El País, Spain
The Laundry List
By Lluís Bassets
Translated By Esther French
17 February 2013
Edited by Rachel Smith
Spain - El País - Original Article (Spanish)
This is an expression that comes to mind for the annual State of the Union address, when the president of the United States gives a speech before members of Congress about his chief proposals for the future. “Laundry list” is an English phrase that indicates a long and tedious assortment of mixed topics — socks with the towels, shirts with the handkerchiefs; some things lost in the wash, others lost in the lightness of the words that the wind carries away.
As a good cliché should, it holds both a truth and a lie. Every speech, including the one Obama gave this past Tuesday, ends with adding in various topics, many of them as obligatory as they are idle and empty. But not everything that the president said belongs to the jumbled and insignificant political laundry of Washington. Obama outlined some proposals as ambitious as they would be difficult to achieve, and that mark a horizon and a potential legacy. Obama will probably be able to crown his efforts with a successful immigration policy, although this is less likely to happen with gun control, the environment or balancing the deficit.
The laundry list items that most interest Europeans are the international ones, headed by a free trade agreement between the EU and the United States that could stimulate our depressed economies and strengthen trans-Atlantic ties, at the same time as emerging countries are showing their ambition, with Beijing at their head.
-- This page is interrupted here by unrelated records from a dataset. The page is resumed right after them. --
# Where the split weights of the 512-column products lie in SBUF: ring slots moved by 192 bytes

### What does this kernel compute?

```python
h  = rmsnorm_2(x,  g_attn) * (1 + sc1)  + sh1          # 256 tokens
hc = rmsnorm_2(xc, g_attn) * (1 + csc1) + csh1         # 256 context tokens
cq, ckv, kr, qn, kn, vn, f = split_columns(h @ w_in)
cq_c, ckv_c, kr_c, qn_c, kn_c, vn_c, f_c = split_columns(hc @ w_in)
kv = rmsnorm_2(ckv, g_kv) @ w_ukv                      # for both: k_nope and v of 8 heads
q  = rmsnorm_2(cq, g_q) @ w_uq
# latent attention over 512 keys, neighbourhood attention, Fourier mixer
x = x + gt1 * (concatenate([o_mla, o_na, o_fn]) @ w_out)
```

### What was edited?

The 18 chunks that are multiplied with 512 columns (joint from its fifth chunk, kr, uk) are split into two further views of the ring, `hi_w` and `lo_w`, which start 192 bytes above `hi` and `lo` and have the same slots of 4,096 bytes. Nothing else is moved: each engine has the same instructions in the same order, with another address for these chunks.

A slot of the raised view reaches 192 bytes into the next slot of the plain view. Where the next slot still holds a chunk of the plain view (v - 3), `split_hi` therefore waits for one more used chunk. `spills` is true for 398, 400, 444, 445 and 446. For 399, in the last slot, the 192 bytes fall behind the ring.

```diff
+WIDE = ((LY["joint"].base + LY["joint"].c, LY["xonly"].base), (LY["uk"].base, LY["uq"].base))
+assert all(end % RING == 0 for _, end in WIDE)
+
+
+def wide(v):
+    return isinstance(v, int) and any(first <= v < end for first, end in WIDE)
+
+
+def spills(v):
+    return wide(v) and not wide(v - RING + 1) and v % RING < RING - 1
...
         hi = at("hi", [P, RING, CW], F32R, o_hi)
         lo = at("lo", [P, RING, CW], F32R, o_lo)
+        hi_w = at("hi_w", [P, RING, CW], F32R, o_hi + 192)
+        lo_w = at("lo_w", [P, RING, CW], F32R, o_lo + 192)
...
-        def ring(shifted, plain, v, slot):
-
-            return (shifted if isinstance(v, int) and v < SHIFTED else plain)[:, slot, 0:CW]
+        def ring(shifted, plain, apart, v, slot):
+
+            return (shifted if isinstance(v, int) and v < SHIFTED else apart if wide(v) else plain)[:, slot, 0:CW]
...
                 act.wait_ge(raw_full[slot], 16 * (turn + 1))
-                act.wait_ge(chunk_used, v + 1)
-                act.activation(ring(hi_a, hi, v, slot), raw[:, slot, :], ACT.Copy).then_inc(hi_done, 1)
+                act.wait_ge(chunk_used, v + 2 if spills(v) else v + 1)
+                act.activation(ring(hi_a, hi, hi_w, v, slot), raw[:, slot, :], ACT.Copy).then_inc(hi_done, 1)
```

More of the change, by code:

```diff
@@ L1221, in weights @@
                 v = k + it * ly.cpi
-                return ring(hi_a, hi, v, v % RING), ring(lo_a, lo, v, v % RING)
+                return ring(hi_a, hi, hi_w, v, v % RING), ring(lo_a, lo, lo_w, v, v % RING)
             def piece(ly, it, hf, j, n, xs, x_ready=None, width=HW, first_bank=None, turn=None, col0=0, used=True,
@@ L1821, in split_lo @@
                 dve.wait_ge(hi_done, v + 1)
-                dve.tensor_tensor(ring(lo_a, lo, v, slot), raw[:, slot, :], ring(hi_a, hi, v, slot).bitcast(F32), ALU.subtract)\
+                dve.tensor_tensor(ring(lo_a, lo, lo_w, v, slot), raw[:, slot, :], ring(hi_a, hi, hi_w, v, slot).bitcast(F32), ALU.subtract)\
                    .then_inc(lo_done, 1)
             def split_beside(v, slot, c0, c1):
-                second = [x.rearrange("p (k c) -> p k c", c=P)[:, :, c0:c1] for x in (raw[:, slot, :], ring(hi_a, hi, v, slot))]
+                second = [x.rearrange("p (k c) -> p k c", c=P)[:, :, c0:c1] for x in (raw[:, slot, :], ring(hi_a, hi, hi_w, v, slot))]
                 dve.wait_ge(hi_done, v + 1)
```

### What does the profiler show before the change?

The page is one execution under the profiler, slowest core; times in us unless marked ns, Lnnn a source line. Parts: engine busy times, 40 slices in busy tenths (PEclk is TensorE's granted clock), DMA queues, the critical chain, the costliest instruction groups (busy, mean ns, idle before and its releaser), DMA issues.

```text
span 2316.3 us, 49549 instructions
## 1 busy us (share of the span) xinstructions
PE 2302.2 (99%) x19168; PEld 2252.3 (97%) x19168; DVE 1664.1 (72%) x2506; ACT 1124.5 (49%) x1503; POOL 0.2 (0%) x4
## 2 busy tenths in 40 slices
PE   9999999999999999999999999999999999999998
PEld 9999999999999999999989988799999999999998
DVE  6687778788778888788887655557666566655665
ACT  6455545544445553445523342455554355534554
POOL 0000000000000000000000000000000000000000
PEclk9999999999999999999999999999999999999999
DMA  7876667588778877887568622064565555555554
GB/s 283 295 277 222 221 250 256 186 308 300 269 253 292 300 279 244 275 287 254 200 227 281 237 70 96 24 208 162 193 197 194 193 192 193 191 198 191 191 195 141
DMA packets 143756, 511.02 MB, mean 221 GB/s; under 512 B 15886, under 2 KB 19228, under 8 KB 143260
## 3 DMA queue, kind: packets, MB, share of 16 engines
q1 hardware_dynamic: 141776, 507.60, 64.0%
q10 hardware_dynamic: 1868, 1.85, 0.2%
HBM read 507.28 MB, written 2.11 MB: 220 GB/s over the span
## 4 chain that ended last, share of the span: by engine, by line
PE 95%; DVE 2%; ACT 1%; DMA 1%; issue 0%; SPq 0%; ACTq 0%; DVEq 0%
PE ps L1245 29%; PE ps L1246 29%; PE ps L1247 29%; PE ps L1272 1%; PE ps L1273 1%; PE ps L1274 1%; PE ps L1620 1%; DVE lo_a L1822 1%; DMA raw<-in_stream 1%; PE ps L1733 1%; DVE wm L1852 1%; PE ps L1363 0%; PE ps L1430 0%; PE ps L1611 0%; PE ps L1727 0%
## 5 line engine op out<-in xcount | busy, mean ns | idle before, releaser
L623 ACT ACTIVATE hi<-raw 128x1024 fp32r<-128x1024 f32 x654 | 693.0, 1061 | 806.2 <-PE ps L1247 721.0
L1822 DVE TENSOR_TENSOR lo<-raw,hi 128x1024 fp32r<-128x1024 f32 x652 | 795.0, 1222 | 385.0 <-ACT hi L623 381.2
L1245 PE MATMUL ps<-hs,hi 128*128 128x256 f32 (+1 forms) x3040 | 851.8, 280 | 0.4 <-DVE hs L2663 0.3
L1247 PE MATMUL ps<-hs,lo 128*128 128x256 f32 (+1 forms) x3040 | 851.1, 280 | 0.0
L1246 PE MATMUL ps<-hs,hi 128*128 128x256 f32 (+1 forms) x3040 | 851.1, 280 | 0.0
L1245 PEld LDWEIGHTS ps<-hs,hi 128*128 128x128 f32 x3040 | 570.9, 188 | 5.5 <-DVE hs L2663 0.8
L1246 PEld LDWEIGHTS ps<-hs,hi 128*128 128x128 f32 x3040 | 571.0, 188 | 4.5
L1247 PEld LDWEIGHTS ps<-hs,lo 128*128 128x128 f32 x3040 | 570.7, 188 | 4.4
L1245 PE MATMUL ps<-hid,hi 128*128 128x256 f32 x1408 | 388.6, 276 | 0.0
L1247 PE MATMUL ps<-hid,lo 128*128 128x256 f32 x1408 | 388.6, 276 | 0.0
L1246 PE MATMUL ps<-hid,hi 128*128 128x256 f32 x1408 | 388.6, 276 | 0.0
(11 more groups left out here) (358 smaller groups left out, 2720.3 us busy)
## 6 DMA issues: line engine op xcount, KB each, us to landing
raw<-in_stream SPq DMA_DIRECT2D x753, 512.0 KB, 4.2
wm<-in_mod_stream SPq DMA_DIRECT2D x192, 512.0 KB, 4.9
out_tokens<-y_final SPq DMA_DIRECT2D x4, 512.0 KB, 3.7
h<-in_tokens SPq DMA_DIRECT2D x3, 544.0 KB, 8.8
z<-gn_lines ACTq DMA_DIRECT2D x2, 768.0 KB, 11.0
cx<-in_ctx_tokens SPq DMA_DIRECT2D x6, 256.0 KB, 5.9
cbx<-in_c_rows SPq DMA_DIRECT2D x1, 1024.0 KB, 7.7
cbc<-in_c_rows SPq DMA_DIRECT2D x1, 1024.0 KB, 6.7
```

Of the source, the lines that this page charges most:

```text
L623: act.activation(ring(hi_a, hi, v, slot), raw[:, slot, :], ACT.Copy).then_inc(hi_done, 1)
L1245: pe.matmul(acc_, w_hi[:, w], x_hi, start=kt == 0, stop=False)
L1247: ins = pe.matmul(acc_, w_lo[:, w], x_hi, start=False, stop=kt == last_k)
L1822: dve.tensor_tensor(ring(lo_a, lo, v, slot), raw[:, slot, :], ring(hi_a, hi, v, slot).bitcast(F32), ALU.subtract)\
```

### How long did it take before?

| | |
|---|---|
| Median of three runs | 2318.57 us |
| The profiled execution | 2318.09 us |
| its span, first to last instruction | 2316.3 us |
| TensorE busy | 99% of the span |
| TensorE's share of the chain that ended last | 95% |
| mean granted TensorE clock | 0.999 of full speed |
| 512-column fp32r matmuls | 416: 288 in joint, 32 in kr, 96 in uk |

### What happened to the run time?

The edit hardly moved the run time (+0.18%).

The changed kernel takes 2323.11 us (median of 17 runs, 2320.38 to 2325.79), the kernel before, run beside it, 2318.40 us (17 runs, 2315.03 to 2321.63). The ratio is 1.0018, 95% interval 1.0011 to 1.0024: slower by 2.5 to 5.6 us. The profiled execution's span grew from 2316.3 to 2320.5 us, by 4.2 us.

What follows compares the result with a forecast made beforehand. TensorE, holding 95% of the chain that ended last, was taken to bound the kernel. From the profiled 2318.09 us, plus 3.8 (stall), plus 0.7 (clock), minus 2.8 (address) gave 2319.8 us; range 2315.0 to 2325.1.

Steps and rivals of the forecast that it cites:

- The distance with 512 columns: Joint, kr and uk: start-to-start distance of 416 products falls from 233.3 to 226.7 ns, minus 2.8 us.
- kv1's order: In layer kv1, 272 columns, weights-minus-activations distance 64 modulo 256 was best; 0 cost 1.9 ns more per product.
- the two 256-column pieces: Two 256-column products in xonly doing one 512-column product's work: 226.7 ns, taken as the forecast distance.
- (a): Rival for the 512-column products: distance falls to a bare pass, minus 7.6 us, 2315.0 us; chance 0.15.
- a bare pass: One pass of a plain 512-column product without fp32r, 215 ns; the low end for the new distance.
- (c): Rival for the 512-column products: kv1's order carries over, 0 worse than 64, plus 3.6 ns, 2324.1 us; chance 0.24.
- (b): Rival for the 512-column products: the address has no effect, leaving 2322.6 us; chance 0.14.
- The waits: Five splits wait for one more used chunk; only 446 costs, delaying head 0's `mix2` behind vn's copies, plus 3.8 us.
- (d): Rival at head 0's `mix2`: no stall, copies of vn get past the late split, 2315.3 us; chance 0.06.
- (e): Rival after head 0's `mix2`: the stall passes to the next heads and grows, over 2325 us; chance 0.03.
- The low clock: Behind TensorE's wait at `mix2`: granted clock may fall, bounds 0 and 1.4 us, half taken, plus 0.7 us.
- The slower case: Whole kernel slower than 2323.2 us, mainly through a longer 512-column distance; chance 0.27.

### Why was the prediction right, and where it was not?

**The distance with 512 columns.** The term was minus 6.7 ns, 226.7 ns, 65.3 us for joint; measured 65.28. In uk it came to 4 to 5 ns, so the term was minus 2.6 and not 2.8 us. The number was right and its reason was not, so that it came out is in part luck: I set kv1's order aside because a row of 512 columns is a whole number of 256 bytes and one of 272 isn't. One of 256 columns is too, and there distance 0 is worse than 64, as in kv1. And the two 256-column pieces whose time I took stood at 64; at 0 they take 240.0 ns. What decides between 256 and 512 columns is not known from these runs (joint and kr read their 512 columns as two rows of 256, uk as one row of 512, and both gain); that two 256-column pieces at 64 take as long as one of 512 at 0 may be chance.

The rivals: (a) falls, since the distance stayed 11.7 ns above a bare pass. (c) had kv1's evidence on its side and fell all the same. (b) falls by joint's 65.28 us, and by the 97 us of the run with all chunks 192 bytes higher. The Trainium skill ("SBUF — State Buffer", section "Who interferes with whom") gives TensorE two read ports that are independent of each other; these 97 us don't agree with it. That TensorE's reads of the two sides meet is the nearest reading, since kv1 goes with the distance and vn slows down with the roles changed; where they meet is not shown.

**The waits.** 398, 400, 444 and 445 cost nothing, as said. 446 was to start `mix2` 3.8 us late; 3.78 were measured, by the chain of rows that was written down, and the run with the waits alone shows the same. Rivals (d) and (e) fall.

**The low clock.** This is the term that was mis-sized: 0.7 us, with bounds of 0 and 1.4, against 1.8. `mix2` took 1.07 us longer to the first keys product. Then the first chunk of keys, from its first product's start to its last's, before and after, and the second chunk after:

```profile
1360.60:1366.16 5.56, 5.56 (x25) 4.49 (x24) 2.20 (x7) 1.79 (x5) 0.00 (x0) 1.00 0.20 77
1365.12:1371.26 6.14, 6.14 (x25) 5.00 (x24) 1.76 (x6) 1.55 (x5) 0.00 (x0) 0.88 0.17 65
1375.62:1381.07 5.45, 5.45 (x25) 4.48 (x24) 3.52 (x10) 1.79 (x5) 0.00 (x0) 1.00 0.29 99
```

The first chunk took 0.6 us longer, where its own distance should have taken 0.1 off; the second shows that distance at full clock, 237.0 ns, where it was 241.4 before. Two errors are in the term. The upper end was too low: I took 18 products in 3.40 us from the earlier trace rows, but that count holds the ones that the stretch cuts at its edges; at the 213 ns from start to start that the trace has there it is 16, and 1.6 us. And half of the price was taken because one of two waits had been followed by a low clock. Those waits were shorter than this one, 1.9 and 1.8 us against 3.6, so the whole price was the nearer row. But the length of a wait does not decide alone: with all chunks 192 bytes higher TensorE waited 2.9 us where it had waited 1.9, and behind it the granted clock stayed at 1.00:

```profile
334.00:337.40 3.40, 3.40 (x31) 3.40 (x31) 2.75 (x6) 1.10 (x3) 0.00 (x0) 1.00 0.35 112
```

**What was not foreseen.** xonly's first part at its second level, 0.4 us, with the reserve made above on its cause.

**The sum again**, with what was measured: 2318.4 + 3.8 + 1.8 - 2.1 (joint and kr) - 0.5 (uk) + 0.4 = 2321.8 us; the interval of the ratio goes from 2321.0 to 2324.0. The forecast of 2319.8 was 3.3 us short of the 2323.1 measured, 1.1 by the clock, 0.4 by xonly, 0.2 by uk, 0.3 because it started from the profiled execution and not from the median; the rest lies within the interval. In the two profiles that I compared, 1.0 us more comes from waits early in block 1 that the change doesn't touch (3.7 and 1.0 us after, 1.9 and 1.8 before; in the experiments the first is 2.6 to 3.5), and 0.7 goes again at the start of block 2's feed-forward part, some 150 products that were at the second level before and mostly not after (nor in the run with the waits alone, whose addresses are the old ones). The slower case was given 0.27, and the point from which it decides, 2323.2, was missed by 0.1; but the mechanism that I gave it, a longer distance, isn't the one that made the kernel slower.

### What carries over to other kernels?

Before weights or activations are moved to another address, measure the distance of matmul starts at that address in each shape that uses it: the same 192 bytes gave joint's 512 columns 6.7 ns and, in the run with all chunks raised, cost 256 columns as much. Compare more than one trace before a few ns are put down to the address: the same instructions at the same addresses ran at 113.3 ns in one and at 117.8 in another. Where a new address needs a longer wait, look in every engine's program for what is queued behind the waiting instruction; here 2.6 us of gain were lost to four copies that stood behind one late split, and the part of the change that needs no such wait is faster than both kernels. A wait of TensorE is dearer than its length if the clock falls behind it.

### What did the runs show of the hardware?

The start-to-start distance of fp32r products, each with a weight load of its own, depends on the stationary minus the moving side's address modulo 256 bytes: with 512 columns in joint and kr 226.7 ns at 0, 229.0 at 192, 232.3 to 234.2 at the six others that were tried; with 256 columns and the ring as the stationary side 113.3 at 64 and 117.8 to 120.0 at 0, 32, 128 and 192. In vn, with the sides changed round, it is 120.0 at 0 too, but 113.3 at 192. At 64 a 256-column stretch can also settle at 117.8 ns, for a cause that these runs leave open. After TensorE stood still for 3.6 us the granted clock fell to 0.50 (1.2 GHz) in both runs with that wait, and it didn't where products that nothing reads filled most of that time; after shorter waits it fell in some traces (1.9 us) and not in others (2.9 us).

There are more items of European interest on the list, such as the case of drones and their selective assassinations, into which Obama has entered on tiptoes, but with clarity of purpose: He will continue ordering executions that are in the security interests of the United States, but he will work with Congress to legislate his activity. If this is not done, China and Russia, as well as other military powers with less to recommend them, will want to set the pace in this new type of war, to the detriment of Europeans, who are always attentive to international legality and rule of law, as is fitting.
Obama supports a diplomatic solution to the conflict with Iran over its nuclear program, which interests the Europeans, but he will do all that is necessary; that is to say, he will resort to force the moment that the Iranians are about to obtain [a nuclear weapon]. He also supports the Arab democratic transitions, although he will not dictate “the course of change in countries like Egypt,” and he will limit himself to maintaining pressure on Syria over the ongoing civil war. He barely had a word for the international press on something that will put his presidential legacy at stake: “We will stand steadfast with Israel in pursuit of security and a lasting peace.” In the spring, he will visit the Jewish nation for the first time as president, and he will also include Palestine in a trip with enormous expectations riding on it, right on the opposite end of his laundry list.